We did try to make an authentic 1970s meal.
Starter - Cheese and Pineapple on Sticks. Centrepiece created by Mrs Stan from an orange wrapped in tinfoil.
Main Course - Chicken Kiev with "Smash" instant mashed potato and authentically overcooked carrots
The trick with Chicken Kiev is to smash the chicken fillet as flat as you can so that it will easily wrap round the stick of garlic butter and will also be thin enough to cook through before the deep-fat-frying chars the breadcrumbs. Actually quite tricky to make, so no surprise it was more popular in Ready Meal format - in fact it was Marks & Spencers' first attempt in 1976.
I found it way too greasy for my taste and the garlic repeats on you something rotten.
The "Smash" didn't go down too well - I had introduced Stanetta to the adverts thanks to YouTube and she did enjoy doing the hot-water magic. Unfortunately she described the final product as "like potato-flavoured cotton wool".
Fortunately she had ginger beer and we had some 21st century premium Dutch lager to take the taste away - plus :-
Desert - Black Forest Gateau (held proudly aloft by Mrs Stan - note the 1970s headscarf)
This started from a chocolate cake made by Nanan Stan (Mrs Stan's Mum) with some cream and glace cherries.
Music for the meal came from the Soundtrack album to the first series of "Life on Mars?". Stanetta didn't like any of it - but I enjoyed being reminded of how wonderful "Whisky in the Jar" by Thin Lizzy was. Stands up to modern scrutiny, sounds like edgy, dangerous fun and the guitar-work is a total joy.
All in all, it was a good change to the usual Sunday routine, but I don't think any of us are pining for the past. The present is great (and much less greasy), and hopefully the future will be even better.
I wonder what people will choose to celebrate when they throw a retro-party in thirty years time ?
4 comments:
But where's the prawn cocktail and the Liebfraumilch!
What flitcraft said, except "Party 7" (was it a 7 or a 4)?
Stanetta shows immaculate taste in her aversion to Smash. It is the devil's produce. There is *nothing* in this world more abhorrent. I spent the first twenty years of my life convinced I hated potatoes because of it.
Stanetta doesn't like prawns, otherwise it was a possible. I also seem to remember a small glass of orange juice was a valid starter in the 1970s, which would have been the lazy option. Mushroom vol-au-vent were also considered and rejected.
As far as booze went, the 1970s is not a great era. You can't get Party-7s for love nor money - I'm sure the beer was flat and feeble by modern standards anyway. Plus by now any unopened examples would probably need to be attended to by the Bomb Squad. You certainly couldn't just stick your bradawl in without getting shrapnel in your face.

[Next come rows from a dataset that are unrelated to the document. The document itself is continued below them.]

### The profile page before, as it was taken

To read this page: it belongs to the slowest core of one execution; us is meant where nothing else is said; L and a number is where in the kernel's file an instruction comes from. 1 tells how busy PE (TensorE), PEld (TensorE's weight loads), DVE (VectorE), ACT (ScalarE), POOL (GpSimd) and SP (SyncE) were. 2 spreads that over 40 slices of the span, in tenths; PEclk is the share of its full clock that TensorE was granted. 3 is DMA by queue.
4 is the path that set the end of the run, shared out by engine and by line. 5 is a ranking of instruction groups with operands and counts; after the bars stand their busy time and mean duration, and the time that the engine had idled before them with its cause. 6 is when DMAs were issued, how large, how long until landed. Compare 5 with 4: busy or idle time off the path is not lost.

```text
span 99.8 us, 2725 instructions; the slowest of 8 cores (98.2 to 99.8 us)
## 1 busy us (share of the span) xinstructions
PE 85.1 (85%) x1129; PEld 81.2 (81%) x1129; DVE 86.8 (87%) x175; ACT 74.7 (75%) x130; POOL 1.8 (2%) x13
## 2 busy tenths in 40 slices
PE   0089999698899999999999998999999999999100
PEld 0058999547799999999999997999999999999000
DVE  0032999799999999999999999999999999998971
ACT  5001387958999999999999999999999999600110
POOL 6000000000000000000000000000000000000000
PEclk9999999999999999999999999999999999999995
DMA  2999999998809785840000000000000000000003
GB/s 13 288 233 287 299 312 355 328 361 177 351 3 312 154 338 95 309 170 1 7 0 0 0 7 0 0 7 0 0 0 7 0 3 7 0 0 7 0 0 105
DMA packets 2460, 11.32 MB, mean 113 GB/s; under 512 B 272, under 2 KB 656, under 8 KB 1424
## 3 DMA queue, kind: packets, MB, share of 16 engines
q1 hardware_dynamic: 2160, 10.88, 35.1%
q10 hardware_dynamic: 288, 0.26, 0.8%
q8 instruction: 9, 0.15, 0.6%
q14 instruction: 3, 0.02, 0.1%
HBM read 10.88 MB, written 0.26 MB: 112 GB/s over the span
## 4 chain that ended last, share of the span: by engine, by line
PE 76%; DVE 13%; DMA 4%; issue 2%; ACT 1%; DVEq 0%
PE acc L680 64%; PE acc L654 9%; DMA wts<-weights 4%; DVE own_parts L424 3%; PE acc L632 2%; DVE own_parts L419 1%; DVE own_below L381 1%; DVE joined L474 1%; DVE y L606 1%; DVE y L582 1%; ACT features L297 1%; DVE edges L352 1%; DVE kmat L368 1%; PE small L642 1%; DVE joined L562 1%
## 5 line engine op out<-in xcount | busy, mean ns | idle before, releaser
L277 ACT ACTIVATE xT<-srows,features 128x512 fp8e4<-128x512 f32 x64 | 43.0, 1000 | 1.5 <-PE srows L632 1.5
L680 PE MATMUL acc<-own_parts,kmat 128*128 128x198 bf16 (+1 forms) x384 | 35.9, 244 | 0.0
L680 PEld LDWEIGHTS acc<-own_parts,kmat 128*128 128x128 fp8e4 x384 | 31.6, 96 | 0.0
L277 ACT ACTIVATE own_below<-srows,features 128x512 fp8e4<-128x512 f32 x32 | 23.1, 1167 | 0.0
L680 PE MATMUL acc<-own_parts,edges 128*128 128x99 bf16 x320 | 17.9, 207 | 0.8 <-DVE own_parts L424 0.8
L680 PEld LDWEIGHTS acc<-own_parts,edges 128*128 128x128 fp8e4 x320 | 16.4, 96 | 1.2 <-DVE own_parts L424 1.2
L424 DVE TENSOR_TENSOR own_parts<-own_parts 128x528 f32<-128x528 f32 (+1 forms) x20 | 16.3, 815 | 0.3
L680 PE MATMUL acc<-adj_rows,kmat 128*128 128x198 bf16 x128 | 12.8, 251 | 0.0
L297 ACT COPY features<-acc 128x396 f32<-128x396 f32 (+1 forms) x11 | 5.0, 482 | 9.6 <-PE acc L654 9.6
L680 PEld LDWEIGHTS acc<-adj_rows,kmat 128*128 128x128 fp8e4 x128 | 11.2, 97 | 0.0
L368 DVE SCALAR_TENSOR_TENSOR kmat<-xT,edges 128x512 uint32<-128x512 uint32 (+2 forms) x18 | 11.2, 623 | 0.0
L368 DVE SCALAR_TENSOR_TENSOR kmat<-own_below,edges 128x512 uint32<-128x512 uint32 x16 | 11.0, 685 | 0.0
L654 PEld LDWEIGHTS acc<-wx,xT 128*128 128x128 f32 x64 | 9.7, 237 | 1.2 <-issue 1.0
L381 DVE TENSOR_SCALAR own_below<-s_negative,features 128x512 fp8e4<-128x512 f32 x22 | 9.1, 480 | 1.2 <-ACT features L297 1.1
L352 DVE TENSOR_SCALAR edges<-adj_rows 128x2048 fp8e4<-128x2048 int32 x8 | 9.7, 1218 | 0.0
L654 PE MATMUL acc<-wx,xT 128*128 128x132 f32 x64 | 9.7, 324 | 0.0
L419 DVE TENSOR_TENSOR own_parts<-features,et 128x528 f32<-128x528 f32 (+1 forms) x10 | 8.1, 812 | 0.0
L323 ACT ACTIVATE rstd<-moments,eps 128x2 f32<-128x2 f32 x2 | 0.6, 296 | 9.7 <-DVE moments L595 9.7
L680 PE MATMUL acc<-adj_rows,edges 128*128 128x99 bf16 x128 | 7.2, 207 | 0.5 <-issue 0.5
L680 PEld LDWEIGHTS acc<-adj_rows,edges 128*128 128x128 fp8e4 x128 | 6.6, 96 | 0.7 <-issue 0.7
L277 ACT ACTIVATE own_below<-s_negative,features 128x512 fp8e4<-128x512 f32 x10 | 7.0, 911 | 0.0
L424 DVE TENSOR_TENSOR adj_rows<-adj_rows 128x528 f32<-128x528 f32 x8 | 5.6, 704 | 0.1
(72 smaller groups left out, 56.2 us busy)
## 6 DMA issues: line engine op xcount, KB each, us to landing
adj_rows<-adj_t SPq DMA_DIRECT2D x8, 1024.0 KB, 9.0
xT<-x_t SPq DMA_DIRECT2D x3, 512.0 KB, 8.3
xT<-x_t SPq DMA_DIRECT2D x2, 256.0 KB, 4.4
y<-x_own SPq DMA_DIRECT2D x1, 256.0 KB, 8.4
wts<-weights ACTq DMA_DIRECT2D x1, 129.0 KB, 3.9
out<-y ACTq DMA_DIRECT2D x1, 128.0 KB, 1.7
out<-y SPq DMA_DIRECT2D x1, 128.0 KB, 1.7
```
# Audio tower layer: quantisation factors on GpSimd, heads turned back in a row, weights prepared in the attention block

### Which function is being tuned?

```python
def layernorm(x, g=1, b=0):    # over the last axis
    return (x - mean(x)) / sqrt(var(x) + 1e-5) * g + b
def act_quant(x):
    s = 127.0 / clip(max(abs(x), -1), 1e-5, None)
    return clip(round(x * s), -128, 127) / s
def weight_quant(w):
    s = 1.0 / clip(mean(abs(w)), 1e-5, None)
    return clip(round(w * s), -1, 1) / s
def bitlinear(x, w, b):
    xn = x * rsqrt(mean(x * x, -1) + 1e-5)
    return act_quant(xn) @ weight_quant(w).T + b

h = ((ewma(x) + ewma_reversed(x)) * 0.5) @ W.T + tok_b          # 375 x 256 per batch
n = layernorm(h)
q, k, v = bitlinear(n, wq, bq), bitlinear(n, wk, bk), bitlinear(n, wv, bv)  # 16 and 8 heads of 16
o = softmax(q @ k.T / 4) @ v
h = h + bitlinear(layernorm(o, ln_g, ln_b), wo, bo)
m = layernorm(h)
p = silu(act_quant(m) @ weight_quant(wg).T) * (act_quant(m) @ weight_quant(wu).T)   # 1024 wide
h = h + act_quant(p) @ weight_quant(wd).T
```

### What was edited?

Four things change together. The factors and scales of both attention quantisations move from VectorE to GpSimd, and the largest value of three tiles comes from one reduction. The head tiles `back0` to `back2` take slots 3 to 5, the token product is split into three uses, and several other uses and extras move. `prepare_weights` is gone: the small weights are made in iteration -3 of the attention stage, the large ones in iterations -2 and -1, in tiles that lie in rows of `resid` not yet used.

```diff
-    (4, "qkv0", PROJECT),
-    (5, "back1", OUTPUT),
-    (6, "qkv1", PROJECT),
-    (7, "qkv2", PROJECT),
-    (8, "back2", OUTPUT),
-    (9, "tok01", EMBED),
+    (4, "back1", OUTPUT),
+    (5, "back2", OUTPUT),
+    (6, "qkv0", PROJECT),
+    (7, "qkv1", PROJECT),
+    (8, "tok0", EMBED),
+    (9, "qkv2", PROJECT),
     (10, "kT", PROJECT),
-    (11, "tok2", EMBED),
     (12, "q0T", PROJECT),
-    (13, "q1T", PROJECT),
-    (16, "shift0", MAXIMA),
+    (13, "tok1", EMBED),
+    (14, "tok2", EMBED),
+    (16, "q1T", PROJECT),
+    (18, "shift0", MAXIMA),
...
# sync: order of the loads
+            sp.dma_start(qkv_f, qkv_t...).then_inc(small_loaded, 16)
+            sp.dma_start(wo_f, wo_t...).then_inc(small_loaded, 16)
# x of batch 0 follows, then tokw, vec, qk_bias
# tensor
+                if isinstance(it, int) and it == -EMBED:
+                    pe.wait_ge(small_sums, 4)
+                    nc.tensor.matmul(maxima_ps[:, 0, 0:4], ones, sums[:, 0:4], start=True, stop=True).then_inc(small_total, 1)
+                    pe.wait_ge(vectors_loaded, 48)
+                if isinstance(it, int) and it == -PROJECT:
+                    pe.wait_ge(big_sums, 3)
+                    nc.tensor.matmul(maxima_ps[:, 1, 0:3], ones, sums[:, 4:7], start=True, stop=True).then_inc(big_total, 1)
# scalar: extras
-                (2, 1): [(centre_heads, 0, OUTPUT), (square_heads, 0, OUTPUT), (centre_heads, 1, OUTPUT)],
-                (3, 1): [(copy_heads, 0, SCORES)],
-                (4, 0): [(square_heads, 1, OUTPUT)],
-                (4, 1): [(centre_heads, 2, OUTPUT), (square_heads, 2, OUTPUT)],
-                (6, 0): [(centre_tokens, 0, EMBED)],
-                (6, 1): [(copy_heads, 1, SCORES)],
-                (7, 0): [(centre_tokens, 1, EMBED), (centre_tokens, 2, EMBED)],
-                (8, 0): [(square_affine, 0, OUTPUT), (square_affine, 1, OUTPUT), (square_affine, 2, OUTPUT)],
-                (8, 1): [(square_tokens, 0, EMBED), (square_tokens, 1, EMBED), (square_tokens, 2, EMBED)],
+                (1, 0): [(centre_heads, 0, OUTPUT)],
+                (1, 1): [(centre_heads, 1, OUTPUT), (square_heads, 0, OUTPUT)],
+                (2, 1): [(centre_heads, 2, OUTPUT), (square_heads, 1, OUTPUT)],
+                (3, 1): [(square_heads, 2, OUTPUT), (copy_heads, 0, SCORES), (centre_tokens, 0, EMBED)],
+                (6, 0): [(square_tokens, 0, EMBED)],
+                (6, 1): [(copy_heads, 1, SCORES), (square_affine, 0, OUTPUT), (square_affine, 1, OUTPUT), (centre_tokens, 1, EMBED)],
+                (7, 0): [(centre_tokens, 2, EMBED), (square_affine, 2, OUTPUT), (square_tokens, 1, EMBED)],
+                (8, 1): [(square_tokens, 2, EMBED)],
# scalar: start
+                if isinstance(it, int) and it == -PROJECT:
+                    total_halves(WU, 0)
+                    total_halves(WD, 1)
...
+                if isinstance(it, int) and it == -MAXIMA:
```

As for Liebfraumilch ... not fit to take red wine stains out of your carpet as far as I'm concerned. We also decided to give Babycham and Pomagne a body-swerve for similar reasons.
Yes, we had the small glass of fresh orange too - it was considered a rarity and a luxury compared to normal orange juice which was, of course, orange squash.
Oddly I liked Smash so much at one point, I wouldn't eat real potatoes (except as chips), but then perhaps that's due to my life-long hatred of vegetables.